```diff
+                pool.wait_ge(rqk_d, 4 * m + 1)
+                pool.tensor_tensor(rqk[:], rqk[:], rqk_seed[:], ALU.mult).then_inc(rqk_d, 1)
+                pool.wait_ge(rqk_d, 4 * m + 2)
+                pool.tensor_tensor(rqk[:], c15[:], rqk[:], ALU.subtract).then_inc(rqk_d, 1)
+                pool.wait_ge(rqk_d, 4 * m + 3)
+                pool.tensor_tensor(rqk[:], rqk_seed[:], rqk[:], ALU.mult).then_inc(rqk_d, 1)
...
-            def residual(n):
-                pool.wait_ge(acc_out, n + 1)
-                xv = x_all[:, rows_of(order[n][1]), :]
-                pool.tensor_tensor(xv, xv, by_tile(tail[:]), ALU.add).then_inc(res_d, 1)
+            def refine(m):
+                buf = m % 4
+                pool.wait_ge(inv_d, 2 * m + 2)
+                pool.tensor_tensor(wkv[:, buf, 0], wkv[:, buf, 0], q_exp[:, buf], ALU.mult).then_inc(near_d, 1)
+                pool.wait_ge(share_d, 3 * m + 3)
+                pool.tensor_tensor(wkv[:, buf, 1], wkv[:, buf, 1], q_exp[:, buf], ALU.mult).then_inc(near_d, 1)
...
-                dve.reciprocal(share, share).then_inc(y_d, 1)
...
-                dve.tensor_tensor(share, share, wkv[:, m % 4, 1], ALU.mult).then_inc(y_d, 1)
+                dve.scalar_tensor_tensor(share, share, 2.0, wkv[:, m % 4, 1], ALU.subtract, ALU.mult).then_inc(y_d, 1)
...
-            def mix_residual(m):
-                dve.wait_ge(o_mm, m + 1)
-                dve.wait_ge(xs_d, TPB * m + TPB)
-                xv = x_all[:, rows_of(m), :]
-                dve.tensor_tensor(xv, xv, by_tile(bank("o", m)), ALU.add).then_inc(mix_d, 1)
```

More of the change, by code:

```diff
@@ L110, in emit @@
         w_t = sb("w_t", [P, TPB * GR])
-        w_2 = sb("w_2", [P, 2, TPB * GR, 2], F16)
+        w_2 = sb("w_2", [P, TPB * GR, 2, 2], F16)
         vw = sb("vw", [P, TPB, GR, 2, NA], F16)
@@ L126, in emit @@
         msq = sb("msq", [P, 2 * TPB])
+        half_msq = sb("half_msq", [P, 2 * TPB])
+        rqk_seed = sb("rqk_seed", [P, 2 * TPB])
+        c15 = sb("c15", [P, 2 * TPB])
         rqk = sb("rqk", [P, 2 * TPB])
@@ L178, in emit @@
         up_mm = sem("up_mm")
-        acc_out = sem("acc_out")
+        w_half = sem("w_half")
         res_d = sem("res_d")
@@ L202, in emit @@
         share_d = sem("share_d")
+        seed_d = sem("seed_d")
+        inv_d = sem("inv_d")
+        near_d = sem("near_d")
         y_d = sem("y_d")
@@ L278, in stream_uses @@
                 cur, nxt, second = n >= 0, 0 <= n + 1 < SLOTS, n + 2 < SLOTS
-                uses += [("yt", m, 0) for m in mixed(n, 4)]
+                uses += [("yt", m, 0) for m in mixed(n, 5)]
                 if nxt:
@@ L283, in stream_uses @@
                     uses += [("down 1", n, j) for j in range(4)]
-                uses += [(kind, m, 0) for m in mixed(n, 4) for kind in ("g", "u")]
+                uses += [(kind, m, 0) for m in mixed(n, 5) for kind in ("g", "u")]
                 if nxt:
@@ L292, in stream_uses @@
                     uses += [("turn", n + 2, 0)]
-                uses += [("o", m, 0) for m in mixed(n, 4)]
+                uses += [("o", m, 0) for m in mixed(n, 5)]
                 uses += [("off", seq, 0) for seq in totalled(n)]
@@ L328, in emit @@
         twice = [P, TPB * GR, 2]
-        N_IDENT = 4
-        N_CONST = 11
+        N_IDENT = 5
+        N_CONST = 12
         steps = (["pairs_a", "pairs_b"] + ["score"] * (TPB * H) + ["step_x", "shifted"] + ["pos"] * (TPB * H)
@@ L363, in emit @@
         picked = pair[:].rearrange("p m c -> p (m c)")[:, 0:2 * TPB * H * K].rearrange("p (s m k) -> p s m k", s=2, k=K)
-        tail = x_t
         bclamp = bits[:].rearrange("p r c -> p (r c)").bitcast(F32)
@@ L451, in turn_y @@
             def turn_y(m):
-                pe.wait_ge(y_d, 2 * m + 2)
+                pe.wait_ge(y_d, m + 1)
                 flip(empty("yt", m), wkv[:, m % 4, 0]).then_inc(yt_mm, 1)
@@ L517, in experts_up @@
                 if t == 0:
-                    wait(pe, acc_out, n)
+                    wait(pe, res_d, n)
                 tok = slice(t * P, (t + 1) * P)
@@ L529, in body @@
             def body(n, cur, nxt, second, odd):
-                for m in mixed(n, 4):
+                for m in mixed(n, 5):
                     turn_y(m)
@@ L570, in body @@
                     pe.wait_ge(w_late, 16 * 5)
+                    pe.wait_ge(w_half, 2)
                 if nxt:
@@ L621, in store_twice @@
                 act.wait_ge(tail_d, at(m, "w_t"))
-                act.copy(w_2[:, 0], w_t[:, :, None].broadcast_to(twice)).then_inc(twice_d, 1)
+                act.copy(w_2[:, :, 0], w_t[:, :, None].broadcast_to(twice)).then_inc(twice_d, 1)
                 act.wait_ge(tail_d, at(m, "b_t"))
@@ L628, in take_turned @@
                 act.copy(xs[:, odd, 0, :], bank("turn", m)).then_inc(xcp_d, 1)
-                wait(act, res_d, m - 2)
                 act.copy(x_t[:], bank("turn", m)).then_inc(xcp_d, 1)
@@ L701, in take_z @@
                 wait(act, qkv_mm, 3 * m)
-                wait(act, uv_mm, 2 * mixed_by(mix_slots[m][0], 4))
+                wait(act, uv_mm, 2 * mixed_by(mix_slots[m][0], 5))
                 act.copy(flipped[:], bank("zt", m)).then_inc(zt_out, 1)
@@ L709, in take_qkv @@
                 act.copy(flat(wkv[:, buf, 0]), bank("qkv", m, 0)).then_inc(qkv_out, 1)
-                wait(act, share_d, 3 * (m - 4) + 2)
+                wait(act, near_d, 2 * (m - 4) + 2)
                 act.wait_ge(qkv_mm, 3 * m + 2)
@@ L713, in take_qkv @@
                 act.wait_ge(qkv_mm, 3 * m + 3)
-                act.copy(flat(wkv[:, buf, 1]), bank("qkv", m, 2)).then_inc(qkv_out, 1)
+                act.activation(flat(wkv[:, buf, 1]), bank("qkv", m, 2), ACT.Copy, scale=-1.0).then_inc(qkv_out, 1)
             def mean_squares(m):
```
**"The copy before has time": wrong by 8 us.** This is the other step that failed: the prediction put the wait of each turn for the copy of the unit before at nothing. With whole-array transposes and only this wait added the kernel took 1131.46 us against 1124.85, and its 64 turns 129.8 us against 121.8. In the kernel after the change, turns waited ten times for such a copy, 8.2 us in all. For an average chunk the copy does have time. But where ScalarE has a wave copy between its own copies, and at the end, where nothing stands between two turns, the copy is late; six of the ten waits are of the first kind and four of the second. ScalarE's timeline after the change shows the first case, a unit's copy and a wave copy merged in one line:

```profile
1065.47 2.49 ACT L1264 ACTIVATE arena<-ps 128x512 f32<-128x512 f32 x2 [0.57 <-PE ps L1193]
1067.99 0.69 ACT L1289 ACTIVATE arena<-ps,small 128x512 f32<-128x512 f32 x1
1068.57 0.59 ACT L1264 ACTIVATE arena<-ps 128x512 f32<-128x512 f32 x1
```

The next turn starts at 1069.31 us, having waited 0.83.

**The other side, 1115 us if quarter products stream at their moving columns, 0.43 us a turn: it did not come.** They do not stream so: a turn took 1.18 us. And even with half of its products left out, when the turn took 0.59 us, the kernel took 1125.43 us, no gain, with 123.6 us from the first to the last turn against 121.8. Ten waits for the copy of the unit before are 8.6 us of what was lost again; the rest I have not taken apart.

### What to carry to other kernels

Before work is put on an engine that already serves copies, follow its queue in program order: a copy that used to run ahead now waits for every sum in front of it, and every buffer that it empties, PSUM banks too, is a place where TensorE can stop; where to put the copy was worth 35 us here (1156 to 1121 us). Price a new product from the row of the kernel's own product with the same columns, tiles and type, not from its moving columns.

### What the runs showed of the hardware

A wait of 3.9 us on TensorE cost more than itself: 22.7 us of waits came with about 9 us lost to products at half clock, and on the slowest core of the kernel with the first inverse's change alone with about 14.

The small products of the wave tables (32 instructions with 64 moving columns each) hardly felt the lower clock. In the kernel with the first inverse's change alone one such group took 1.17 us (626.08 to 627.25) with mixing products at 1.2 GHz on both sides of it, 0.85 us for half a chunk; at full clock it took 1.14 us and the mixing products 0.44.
--
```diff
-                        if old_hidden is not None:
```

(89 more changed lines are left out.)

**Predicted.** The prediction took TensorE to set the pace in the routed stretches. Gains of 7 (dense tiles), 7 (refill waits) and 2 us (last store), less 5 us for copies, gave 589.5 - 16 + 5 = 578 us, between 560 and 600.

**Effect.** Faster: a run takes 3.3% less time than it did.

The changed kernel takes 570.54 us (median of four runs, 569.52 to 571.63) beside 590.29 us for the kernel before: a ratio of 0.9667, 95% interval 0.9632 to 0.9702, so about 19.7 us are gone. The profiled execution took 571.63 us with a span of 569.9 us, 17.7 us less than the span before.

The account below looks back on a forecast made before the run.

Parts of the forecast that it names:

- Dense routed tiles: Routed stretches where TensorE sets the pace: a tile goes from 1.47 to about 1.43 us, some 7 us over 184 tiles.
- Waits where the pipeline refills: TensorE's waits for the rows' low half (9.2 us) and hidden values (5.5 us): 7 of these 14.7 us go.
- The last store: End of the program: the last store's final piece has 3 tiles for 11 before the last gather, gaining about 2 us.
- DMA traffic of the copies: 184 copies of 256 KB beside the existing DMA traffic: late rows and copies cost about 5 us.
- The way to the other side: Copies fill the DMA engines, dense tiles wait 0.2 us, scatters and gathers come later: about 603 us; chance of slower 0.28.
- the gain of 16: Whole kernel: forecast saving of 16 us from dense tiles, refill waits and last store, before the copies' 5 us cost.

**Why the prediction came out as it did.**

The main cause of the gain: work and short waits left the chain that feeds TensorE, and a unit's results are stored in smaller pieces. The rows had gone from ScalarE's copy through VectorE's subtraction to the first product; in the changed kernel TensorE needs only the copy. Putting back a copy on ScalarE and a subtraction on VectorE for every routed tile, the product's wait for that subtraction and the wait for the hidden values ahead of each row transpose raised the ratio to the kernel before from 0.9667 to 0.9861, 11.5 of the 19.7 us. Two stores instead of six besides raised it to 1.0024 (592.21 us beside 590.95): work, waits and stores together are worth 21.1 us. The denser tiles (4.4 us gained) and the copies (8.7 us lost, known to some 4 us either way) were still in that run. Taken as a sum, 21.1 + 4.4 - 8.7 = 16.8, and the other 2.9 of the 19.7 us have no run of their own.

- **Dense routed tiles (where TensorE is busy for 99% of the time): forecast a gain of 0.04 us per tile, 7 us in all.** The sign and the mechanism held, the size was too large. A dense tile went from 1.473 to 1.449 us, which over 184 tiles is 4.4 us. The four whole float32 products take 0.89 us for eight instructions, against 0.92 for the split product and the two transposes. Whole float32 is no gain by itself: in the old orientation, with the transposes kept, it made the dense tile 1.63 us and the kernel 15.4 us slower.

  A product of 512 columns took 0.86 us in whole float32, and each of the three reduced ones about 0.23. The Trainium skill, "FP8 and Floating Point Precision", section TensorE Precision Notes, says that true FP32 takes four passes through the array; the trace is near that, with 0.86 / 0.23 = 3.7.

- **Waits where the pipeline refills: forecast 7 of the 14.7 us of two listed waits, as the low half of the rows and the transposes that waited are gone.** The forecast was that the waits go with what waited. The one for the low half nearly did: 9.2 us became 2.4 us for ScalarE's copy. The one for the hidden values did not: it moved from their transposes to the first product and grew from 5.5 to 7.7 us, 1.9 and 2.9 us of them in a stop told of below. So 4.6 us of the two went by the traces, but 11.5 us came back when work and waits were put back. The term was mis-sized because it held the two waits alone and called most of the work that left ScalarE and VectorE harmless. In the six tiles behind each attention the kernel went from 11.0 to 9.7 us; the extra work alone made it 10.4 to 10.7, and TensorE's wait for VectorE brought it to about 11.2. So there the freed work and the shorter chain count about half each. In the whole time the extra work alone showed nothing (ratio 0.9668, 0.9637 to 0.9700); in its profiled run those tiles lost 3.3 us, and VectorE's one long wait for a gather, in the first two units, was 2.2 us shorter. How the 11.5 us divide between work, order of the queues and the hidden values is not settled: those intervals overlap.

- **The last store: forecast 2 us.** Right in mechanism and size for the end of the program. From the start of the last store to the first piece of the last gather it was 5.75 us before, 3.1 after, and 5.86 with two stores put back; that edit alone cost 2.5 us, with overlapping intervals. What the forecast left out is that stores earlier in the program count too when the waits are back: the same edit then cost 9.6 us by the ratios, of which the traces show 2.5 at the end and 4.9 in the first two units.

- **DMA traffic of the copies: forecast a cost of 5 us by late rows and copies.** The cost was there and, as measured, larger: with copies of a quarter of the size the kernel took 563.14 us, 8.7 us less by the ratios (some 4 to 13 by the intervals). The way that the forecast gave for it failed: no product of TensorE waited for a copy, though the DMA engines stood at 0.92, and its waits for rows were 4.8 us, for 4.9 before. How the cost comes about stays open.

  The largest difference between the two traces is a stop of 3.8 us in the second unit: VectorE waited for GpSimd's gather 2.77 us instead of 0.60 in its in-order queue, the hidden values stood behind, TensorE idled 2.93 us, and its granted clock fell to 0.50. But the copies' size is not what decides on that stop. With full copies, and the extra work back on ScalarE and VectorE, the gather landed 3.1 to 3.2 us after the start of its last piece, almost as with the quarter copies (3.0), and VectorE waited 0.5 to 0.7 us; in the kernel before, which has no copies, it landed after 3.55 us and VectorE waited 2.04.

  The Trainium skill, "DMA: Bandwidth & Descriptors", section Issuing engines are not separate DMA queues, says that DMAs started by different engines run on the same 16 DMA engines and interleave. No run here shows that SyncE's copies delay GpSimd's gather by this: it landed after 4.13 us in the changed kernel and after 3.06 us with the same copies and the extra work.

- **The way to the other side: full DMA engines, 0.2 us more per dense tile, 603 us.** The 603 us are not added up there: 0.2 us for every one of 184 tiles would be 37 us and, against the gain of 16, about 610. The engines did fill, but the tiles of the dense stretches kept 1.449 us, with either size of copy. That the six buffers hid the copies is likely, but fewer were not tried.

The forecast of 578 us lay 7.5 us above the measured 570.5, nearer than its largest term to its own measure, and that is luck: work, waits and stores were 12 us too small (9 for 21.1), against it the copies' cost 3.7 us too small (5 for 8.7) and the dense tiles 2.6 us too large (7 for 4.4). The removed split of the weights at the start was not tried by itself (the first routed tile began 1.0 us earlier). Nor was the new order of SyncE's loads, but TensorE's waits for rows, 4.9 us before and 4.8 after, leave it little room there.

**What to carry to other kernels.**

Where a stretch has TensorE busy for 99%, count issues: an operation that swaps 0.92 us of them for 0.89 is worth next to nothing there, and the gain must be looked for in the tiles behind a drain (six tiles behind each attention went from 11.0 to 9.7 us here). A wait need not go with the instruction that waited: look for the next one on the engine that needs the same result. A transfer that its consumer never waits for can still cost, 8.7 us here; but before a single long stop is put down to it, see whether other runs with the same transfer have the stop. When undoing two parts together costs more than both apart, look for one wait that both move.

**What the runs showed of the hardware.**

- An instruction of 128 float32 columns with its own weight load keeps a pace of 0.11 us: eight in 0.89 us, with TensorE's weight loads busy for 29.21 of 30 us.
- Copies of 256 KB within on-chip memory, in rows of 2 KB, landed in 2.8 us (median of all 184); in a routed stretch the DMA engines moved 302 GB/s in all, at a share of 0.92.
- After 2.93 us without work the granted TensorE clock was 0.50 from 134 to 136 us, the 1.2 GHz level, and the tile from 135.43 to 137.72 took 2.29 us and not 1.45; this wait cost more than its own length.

■ **INSTRUCTIONS TO FOLLOW**: Among the lines of the material, find those holding the word "pace" and return them.

■ **SOLUTION BELOW**:
**Predicted.** The prediction took TensorE to set the pace in the routed stretches. Gains of 7 (dense tiles), 7 (refill waits) and 2 us (last store), less 5 us for copies, gave 589.5 - 16 + 5 = 578 us, between 560 and 600.
- Dense routed tiles: Routed stretches where TensorE sets the pace: a tile goes from 1.47 to about 1.43 us, some 7 us over 184 tiles.
- An instruction of 128 float32 columns with its own weight load keeps a pace of 0.11 us: eight in 0.89 us, with TensorE's weight loads busy for 29.21 of 30 us.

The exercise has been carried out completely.